Portrayed by Alan Dale, Kirsten's businessman father and later Julie Cooper's husband. His character recurs throughout the first season, and he becomes a regular during the second season, but comes to a sudden stop when his character suffers from a fatal heart attack during the season 2 finale. The Chicago Tribune characterised Caleb as a "gruff, uncompromising Newport Beach, Calif., real-estate developer". When asked by the Tribune about the character, Dale said, "The thing that's lovely about this character is that there's so much to do with him. His relationships are so complicated, and once the marriage happened, everyone was related in the show. That means he's got all these people to relate to, and he relates so badly with everyone."

===Taylor Townsend===

Portrayed by Autumn Reeser, introduced in the third season as a neurotic perfectionist student. Her character's initial personality was referred to by many critics as similar to the character Tracy Flick from the film Election. Taylor begins the series as a recurring villain before eventually becoming the second female lead in the fourth season. Autumn Reeser's performance was critically acclaimed. She reflected back on the character during a 2010 interview, saying "I feel like there's a lot of girls out there who could really relate to her, who hadn't seen themselves on TV in that way. I loved that about her. I loved that she made no apologies for who she was even though she wasn't what all the magazines said was OK. She was like, "I'm still valid. And I'm awesome. And I know I'm odd, and that's OK."

===Kaitlin Cooper===

Portrayed by Willa Holland in seasons 3 and 4, the role of Kaitlin Cooper was originated by Shailene Woodley on a recurring basis during season 1. Kaitlin spends much of the series at boarding school before returning on a recurring basis in season 3 (now played by Holland) and finally becoming a regular character in season 4. The daughter of Jimmy Cooper and Julie Cooper-Nichol and sister to Marissa Cooper. Her personality is more similar to her mother's rather than her father's, and she is portrayed as a regular pot smoker and occasional dealer. Holland observed that "no one can control her" but that her arc in Season 4 finds the character maturing. When asked about any disappointment over the recast, Shailene Woodley responded that, "I was 11 and I was on as a guest, recurring character, or whatever. My character went to boarding school and when they decided to bring her back, they actually re-auditioned me to bring her back. But I didn't go through puberty until late [...] So, there was no weirdness when Willa Holland got it because she was so obviously right for the role... and I was so obviously not [laughs]." In the series, Willa Holland's character dates a character played by the popular music star Chris Brown in the fourth season of the show.

==Recurring characters==
The following is a list of characters that were recurring guests on the series; they are listed in the order that they first appeared on the show. Many characters have had storylines that have spanned multiple seasons, while the others are restricted to arcs that occurred during a single season of the show.

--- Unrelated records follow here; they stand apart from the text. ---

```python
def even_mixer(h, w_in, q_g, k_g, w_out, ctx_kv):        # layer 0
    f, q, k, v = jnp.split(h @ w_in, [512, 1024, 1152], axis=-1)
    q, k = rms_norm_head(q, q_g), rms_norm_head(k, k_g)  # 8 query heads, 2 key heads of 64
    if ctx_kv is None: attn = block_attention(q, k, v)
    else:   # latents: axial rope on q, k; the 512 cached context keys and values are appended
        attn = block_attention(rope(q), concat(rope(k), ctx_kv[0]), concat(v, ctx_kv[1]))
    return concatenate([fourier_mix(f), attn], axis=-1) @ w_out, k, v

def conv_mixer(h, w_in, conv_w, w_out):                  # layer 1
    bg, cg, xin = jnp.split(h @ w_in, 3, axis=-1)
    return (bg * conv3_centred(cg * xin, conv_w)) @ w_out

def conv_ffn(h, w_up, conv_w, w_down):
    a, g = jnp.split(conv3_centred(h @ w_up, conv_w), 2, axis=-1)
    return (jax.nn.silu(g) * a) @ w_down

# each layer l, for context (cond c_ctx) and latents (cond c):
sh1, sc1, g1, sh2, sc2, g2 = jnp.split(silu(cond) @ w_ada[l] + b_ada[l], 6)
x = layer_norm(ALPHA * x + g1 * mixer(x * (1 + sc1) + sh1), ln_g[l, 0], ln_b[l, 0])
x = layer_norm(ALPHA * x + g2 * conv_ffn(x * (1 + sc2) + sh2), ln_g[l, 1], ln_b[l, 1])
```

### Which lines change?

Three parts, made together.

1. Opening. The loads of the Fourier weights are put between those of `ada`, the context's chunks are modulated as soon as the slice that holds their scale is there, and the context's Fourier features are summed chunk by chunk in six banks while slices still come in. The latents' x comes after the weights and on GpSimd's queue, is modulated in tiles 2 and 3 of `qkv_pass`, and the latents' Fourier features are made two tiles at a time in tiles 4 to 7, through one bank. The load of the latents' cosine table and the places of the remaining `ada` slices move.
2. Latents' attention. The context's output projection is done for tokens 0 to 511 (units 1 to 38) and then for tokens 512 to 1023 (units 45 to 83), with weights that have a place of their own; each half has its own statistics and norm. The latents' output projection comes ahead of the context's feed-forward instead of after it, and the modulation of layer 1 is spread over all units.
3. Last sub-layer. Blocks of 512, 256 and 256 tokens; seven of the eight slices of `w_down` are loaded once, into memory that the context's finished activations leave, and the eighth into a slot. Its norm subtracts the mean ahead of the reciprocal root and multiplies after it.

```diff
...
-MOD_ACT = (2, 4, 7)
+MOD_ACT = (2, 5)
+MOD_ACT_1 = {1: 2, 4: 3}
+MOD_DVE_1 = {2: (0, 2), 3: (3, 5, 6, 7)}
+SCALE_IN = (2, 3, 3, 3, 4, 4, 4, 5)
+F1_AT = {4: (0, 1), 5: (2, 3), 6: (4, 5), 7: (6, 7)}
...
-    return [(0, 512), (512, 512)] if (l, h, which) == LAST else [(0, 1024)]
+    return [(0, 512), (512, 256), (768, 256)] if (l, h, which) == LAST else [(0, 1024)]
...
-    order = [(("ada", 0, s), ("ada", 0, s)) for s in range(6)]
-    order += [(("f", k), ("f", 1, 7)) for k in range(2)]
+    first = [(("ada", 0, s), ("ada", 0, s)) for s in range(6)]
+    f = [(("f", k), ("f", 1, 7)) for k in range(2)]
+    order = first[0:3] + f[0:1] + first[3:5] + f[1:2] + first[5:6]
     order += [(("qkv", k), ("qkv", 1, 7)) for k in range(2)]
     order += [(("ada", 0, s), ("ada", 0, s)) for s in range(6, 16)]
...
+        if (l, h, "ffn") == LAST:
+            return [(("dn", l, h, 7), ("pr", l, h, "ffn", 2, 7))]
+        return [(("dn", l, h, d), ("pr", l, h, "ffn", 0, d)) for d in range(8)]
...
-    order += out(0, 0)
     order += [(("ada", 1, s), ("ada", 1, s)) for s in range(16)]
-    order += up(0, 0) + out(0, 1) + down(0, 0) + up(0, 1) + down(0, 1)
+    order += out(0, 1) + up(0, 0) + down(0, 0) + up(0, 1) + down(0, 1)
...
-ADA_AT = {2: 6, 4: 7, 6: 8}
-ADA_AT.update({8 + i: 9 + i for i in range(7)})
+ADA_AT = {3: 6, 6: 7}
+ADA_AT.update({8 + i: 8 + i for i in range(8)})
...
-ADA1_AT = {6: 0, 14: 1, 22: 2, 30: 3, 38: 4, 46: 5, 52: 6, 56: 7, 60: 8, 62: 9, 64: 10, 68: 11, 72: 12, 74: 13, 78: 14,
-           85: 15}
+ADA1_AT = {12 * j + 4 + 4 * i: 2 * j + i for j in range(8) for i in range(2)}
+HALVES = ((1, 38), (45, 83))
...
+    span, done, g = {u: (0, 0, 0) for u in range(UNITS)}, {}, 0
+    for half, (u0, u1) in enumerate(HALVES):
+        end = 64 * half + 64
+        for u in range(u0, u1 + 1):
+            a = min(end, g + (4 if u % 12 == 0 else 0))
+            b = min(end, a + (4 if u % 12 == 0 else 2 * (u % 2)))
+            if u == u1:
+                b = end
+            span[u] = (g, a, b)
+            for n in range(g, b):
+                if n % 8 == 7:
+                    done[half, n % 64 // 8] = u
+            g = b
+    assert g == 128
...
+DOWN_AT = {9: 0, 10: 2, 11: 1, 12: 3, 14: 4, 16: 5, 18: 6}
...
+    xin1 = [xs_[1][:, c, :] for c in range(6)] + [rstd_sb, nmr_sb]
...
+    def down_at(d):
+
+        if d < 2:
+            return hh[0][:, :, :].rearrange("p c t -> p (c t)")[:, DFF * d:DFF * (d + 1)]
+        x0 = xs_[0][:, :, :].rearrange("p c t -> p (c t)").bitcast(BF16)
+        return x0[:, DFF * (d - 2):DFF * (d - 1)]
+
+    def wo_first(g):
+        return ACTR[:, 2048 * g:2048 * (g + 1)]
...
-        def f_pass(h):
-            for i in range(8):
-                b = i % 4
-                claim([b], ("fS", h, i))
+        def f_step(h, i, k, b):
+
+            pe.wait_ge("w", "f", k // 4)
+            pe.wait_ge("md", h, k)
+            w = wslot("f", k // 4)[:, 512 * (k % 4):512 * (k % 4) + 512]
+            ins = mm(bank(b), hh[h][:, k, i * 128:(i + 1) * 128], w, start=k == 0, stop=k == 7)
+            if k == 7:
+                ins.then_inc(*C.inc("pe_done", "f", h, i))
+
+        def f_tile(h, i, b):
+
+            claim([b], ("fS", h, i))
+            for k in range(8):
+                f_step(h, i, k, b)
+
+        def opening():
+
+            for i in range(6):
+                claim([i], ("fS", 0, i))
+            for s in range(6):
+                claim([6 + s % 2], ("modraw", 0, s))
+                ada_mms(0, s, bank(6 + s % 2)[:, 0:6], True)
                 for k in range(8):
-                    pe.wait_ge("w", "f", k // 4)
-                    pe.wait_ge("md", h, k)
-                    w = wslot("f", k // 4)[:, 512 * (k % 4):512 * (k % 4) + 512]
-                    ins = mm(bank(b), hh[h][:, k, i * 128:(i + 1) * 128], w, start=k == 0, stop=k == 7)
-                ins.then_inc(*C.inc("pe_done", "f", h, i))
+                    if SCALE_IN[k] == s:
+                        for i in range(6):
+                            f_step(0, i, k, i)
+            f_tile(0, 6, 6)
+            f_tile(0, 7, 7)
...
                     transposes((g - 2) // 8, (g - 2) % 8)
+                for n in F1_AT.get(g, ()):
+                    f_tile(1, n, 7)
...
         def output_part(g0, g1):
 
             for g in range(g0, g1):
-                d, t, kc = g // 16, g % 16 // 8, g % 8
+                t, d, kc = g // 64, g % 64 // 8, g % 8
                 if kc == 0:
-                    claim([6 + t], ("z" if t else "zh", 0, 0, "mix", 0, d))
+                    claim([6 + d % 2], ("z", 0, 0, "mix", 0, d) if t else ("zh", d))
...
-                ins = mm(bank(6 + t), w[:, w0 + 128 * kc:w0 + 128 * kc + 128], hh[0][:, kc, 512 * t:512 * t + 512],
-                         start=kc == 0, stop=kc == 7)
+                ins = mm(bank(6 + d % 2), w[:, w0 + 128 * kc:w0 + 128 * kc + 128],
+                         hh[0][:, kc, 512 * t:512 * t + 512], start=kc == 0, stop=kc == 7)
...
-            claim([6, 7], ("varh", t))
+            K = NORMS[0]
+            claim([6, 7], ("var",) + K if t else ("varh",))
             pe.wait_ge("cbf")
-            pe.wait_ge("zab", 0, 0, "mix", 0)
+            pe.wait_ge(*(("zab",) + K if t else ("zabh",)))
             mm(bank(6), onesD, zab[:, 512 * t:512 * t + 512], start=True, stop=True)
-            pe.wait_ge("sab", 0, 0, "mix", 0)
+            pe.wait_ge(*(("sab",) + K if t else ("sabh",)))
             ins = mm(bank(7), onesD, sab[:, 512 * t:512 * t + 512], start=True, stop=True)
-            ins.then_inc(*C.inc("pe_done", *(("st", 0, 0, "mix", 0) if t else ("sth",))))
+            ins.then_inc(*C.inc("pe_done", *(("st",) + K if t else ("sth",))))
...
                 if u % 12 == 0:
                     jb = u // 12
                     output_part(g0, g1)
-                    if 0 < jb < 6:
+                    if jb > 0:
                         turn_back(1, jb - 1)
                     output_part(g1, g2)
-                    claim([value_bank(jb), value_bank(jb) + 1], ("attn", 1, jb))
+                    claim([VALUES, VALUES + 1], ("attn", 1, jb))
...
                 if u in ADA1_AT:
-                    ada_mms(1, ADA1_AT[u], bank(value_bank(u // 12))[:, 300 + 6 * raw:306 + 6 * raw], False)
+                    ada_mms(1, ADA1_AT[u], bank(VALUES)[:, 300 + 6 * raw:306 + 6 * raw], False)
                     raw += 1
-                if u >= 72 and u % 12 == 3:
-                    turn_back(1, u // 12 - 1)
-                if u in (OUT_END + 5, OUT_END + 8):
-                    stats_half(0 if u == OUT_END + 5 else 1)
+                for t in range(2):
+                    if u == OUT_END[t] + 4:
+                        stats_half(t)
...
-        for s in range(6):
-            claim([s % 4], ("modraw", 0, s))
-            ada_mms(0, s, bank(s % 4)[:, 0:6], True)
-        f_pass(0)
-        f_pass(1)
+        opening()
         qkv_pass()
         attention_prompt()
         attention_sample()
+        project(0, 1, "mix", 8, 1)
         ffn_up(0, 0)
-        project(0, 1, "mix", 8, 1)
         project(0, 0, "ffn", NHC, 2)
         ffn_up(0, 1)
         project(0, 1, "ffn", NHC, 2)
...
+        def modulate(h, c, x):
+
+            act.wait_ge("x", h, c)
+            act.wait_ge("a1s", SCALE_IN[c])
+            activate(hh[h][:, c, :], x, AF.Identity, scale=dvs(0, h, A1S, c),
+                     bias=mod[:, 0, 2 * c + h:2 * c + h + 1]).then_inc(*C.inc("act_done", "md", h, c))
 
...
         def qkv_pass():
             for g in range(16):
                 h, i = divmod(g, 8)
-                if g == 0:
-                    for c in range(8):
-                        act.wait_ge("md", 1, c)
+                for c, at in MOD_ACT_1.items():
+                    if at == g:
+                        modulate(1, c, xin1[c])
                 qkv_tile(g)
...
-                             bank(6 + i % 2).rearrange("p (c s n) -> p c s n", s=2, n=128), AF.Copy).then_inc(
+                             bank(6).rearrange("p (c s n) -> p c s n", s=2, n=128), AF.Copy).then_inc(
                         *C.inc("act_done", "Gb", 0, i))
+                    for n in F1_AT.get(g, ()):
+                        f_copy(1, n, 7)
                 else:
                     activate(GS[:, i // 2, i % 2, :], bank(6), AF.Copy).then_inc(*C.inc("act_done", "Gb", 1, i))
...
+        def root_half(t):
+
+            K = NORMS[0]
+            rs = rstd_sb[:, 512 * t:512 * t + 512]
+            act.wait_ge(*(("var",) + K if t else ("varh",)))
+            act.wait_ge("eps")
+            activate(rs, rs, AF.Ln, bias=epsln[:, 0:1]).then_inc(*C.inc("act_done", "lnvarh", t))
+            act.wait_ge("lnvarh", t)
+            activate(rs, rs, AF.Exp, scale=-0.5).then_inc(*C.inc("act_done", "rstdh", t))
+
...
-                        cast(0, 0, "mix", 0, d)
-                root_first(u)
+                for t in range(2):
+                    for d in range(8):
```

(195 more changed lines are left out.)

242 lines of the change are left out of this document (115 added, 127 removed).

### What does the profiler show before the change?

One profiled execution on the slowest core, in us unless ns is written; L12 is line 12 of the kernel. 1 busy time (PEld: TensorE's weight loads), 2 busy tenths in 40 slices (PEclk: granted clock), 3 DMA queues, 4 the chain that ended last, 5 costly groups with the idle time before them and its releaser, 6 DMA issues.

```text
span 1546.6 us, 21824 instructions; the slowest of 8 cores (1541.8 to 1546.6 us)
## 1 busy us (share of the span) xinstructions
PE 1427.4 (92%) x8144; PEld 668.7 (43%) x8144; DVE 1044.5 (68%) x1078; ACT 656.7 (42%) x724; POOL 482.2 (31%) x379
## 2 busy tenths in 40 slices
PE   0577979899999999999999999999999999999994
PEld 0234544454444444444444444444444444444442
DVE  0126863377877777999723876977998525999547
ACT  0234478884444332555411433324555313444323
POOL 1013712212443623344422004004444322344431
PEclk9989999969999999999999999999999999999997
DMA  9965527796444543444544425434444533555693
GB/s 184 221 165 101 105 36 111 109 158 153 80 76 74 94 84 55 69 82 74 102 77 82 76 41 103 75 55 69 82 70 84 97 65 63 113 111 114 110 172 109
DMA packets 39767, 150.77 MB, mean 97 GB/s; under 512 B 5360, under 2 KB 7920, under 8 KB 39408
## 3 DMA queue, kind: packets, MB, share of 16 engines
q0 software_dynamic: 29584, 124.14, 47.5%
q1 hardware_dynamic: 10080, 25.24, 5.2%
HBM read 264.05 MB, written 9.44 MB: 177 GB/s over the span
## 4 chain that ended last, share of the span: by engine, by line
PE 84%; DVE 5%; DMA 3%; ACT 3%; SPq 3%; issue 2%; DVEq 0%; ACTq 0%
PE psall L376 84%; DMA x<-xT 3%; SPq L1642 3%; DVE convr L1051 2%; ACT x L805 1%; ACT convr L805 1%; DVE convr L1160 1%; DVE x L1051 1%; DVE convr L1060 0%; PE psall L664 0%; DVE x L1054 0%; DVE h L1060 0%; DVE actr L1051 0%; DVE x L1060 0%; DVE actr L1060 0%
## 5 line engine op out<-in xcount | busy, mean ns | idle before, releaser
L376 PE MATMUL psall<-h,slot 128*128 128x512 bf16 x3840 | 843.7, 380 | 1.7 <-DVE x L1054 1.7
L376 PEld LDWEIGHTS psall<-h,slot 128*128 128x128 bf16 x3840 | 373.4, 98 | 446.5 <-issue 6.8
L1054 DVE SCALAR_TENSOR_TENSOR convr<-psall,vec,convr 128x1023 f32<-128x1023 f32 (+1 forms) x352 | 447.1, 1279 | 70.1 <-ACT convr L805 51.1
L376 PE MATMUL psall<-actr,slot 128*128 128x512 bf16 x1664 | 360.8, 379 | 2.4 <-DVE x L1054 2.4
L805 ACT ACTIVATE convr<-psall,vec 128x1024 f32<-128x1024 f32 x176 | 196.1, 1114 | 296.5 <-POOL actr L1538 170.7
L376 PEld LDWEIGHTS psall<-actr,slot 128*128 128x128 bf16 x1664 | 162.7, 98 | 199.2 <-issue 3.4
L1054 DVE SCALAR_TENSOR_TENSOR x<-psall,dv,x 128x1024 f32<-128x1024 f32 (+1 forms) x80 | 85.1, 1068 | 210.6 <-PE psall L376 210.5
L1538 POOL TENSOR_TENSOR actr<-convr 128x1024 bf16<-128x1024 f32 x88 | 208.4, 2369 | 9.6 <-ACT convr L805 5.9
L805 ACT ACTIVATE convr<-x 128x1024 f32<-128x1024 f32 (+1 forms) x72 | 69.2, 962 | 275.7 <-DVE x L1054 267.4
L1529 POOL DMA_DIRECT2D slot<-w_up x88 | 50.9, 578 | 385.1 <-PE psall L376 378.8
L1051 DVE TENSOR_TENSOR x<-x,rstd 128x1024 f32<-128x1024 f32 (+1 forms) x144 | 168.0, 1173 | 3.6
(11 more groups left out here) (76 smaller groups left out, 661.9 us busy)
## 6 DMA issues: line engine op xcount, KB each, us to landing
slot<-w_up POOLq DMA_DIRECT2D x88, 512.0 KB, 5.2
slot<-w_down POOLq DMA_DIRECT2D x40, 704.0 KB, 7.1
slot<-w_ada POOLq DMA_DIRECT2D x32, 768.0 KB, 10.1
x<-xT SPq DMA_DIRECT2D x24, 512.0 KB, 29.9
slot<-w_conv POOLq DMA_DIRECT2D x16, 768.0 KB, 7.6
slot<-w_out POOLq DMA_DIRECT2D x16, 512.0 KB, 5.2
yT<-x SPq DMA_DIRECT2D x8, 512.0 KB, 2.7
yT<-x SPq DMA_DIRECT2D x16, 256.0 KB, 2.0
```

Season 2 recurring stars (L-R): Gonzalez, Lucio, Cassidy and Wilde

===Taryn Baker===
Taryn Baker is one of the "Newpsies;" wealthy, bored women who live in Newport Beach and spend their days lunching, shopping, and gossiping. Many of her appearances centered on her sexually adventurous side. In the first-season episode ("The Countdown"), she attended a swingers' party, claiming that such events had "saved [her] marriage." Later, she helped spread the rumour that Luke Ward's father had been having an affair with his male business partner ("The Secret"), and that this was why he had turned her down when she propositioned him. In the fourth season, it was revealed that swinging eventually did not save her marriage, which ended in divorce. Since her divorce, she had been sleeping with as many young men as possible, and goes out clubbing most nights, inviting Julie Cooper to come with her on one occasion. ("The Metamorphosis"). She also appeared in flashback, in the fourth-season episode ("The Case of the Franks"), where it was revealed that she attended high school with Kirsten Cohen and Jimmy Cooper.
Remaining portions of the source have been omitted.